How bottlenecked are LLMs by CPU clock? (Budget options to host multiple GPUs)

Infinite100p@alien.top · 2 years ago

How bottlenecked are LLMs by CPU clock? (Budget options to host multiple GPUs)

0xd00d@alien.top · 2 years ago

I would imagine that this new option you’re talking about will be a good budget inference workhorse paired with multiple cards such as 3090s. 96 lanes of gen 5 will be a real enabler. That said, I think zen 2 epycs providing gen 4 lanes are cheaper still so there are good options available.

_Erilaz@alien.top · 2 years ago

3090 doesn’t support PCIE 5.0, only 4.0

The 4090 does, and it makes some sense to use them in x8 5.0 configuration, but only if you have a pallet of these GPUs.

JustOneAvailableName@alien.top · 2 years ago

I don’t even think lanes really matter when you’re not training.

ThisGonBHard@alien.top · 2 years ago

Pretty much not at all. The main bottleneck is memory speed.

I barely see a difference between 4 and 12 cores on 5900X when running on CPU.

When running multi GPU, the lanes are the biggest bottleneck.

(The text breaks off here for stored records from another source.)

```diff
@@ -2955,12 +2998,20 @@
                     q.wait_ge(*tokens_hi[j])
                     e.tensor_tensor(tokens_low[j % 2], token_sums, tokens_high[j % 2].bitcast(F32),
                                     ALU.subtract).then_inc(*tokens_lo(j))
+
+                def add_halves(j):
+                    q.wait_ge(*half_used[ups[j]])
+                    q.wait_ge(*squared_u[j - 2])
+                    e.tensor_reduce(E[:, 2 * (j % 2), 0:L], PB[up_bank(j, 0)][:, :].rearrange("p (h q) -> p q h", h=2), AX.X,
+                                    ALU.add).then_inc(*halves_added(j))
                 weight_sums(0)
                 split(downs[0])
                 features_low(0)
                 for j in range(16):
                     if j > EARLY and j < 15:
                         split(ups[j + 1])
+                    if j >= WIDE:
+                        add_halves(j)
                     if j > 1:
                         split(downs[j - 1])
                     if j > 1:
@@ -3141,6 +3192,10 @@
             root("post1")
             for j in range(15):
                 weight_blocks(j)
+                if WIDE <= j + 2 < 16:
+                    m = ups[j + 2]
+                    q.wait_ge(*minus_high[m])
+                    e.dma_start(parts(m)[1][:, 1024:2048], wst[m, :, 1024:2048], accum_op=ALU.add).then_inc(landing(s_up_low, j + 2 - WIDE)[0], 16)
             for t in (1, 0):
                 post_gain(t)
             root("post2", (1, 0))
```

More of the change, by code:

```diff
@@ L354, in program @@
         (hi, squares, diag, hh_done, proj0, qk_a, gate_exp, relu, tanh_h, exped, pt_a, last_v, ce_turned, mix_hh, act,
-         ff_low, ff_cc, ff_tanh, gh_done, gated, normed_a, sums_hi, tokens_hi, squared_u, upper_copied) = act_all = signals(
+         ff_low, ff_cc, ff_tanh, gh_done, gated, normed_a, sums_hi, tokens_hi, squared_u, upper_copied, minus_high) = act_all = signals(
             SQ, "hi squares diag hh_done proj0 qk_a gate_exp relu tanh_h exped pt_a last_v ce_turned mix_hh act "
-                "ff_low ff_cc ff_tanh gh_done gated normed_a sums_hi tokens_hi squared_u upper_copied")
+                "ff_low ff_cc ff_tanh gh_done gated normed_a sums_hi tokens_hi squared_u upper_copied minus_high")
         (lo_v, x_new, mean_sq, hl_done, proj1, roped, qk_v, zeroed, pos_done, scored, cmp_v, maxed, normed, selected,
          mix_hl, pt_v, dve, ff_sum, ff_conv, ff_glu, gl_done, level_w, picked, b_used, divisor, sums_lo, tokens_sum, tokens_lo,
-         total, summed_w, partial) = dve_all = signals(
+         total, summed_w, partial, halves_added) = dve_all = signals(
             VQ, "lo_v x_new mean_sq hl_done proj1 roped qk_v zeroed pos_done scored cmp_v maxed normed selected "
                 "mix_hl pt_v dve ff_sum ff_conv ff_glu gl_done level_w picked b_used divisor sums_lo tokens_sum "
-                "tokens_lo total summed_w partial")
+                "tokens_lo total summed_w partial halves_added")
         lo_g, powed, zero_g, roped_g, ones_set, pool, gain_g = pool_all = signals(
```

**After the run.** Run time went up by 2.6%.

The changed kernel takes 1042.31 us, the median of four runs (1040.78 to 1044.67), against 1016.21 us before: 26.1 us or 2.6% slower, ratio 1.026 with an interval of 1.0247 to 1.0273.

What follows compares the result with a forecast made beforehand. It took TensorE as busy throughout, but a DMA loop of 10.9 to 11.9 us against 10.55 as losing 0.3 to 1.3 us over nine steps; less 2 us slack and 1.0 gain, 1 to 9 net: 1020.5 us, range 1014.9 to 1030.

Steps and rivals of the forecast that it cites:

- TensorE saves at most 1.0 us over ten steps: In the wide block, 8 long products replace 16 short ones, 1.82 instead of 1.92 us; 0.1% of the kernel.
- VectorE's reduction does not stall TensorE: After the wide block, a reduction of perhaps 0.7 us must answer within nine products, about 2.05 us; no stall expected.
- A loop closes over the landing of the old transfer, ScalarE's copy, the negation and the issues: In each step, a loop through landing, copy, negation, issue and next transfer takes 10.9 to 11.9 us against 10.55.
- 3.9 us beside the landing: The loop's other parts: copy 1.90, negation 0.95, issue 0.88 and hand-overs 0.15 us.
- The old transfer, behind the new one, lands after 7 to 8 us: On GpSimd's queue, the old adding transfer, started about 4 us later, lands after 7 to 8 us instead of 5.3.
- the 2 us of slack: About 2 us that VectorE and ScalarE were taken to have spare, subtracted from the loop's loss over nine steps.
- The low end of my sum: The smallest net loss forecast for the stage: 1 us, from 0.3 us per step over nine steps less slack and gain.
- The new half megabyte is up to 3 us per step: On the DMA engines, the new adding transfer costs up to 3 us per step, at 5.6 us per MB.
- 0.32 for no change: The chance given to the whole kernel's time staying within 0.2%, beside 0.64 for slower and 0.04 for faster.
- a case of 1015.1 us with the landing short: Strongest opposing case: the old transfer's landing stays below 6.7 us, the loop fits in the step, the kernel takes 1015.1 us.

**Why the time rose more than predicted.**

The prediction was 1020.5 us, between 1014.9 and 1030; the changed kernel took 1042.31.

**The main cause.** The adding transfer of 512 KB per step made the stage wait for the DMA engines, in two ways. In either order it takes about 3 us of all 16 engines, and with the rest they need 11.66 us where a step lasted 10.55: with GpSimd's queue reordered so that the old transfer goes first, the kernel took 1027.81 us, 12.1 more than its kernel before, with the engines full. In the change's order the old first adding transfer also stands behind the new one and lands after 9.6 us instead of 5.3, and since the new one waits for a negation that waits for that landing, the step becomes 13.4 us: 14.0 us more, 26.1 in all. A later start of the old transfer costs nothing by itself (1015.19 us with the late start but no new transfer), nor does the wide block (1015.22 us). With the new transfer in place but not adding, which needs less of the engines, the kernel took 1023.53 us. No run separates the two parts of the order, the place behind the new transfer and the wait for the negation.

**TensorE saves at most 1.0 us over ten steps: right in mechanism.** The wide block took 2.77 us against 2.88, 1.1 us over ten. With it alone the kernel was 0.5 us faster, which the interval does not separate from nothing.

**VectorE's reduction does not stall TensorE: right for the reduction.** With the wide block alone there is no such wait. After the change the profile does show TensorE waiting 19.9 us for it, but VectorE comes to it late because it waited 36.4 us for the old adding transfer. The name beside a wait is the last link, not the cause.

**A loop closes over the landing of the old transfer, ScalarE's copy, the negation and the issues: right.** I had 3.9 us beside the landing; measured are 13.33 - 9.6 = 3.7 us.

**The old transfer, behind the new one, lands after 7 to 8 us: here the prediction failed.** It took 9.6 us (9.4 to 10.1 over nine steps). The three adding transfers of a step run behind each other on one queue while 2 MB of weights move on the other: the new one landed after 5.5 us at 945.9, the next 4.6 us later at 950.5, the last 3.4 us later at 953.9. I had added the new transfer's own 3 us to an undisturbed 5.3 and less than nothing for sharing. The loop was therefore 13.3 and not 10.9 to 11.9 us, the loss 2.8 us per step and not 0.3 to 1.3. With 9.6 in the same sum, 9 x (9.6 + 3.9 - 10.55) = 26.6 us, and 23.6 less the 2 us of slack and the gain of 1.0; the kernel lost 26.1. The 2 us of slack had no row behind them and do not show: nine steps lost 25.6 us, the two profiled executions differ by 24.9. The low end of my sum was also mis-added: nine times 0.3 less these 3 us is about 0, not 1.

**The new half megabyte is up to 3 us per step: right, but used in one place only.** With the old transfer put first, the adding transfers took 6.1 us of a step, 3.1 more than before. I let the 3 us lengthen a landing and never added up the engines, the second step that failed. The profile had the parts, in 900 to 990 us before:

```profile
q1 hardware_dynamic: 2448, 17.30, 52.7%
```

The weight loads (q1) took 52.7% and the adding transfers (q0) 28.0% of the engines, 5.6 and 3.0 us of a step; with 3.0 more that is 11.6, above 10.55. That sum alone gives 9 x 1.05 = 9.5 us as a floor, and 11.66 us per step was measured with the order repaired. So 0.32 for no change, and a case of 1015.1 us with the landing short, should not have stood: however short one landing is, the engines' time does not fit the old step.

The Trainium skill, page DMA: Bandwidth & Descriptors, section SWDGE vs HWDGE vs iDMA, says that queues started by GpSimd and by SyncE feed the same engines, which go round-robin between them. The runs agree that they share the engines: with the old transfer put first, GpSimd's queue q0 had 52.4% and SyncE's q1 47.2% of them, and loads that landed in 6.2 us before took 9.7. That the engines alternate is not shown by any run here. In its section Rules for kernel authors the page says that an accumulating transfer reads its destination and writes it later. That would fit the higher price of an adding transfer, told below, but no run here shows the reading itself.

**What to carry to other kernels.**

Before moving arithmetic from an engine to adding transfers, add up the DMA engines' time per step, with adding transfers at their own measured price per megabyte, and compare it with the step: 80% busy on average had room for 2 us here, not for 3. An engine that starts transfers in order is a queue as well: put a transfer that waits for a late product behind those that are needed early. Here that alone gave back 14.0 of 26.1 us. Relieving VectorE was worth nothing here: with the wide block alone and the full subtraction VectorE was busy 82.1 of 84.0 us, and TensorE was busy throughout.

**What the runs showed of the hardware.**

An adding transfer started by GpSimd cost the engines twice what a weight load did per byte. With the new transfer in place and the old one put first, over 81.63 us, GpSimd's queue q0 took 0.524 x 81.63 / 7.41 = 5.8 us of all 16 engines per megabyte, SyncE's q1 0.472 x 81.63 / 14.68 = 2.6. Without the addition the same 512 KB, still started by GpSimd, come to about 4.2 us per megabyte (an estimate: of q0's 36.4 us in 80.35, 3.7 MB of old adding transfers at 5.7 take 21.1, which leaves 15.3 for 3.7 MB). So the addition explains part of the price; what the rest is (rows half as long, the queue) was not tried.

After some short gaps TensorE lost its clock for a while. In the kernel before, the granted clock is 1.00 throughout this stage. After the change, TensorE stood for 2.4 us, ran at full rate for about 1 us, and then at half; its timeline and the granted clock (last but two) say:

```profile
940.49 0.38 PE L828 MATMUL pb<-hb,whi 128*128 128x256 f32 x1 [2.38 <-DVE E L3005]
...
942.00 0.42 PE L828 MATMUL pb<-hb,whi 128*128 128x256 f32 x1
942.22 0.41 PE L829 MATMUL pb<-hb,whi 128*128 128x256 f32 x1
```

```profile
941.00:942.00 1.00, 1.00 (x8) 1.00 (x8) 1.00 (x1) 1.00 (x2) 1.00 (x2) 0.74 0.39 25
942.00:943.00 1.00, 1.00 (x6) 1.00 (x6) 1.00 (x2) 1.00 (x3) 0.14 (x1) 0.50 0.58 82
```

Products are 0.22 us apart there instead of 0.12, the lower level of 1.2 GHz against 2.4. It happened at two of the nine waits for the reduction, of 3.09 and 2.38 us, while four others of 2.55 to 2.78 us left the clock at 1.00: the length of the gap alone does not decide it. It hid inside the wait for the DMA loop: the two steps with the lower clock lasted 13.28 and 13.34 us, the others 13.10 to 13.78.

On single GPU, CPU does not matter.

_Erilaz@alien.top · 2 years ago

8004 has six DDR5 channels afaik. That takes care of the memory bandwidth. The only issue would be an SP6 motherboard.

Worldly-Mistake-8147@alien.top · 2 years ago

Holy… 4x3090! No wonder it was hard to find my third one for reasonable price.

Imaginary_Bench_7294@alien.top · 2 years ago

So that really depends. You’re talking about running a multi gpu setup. If all of your model is in the gpu, then your processor will not be a bottleneck at all. The clock speed of the PCIe bus is independent of the cpu cores, unless you’re messing with overclocking. That’s why they advertise PCIe 3.0, 4.0, 5.0, etc. The PCIe version dictates the bandwidth per lane.

That being said, multi gpu setups do introduce some overhead. If a model is split between GPUs, the PCIe interface becomes a modest bottleneck as they pass data back and forth. The greater the number of GPU’s the model is split across, the greater the bottleneck.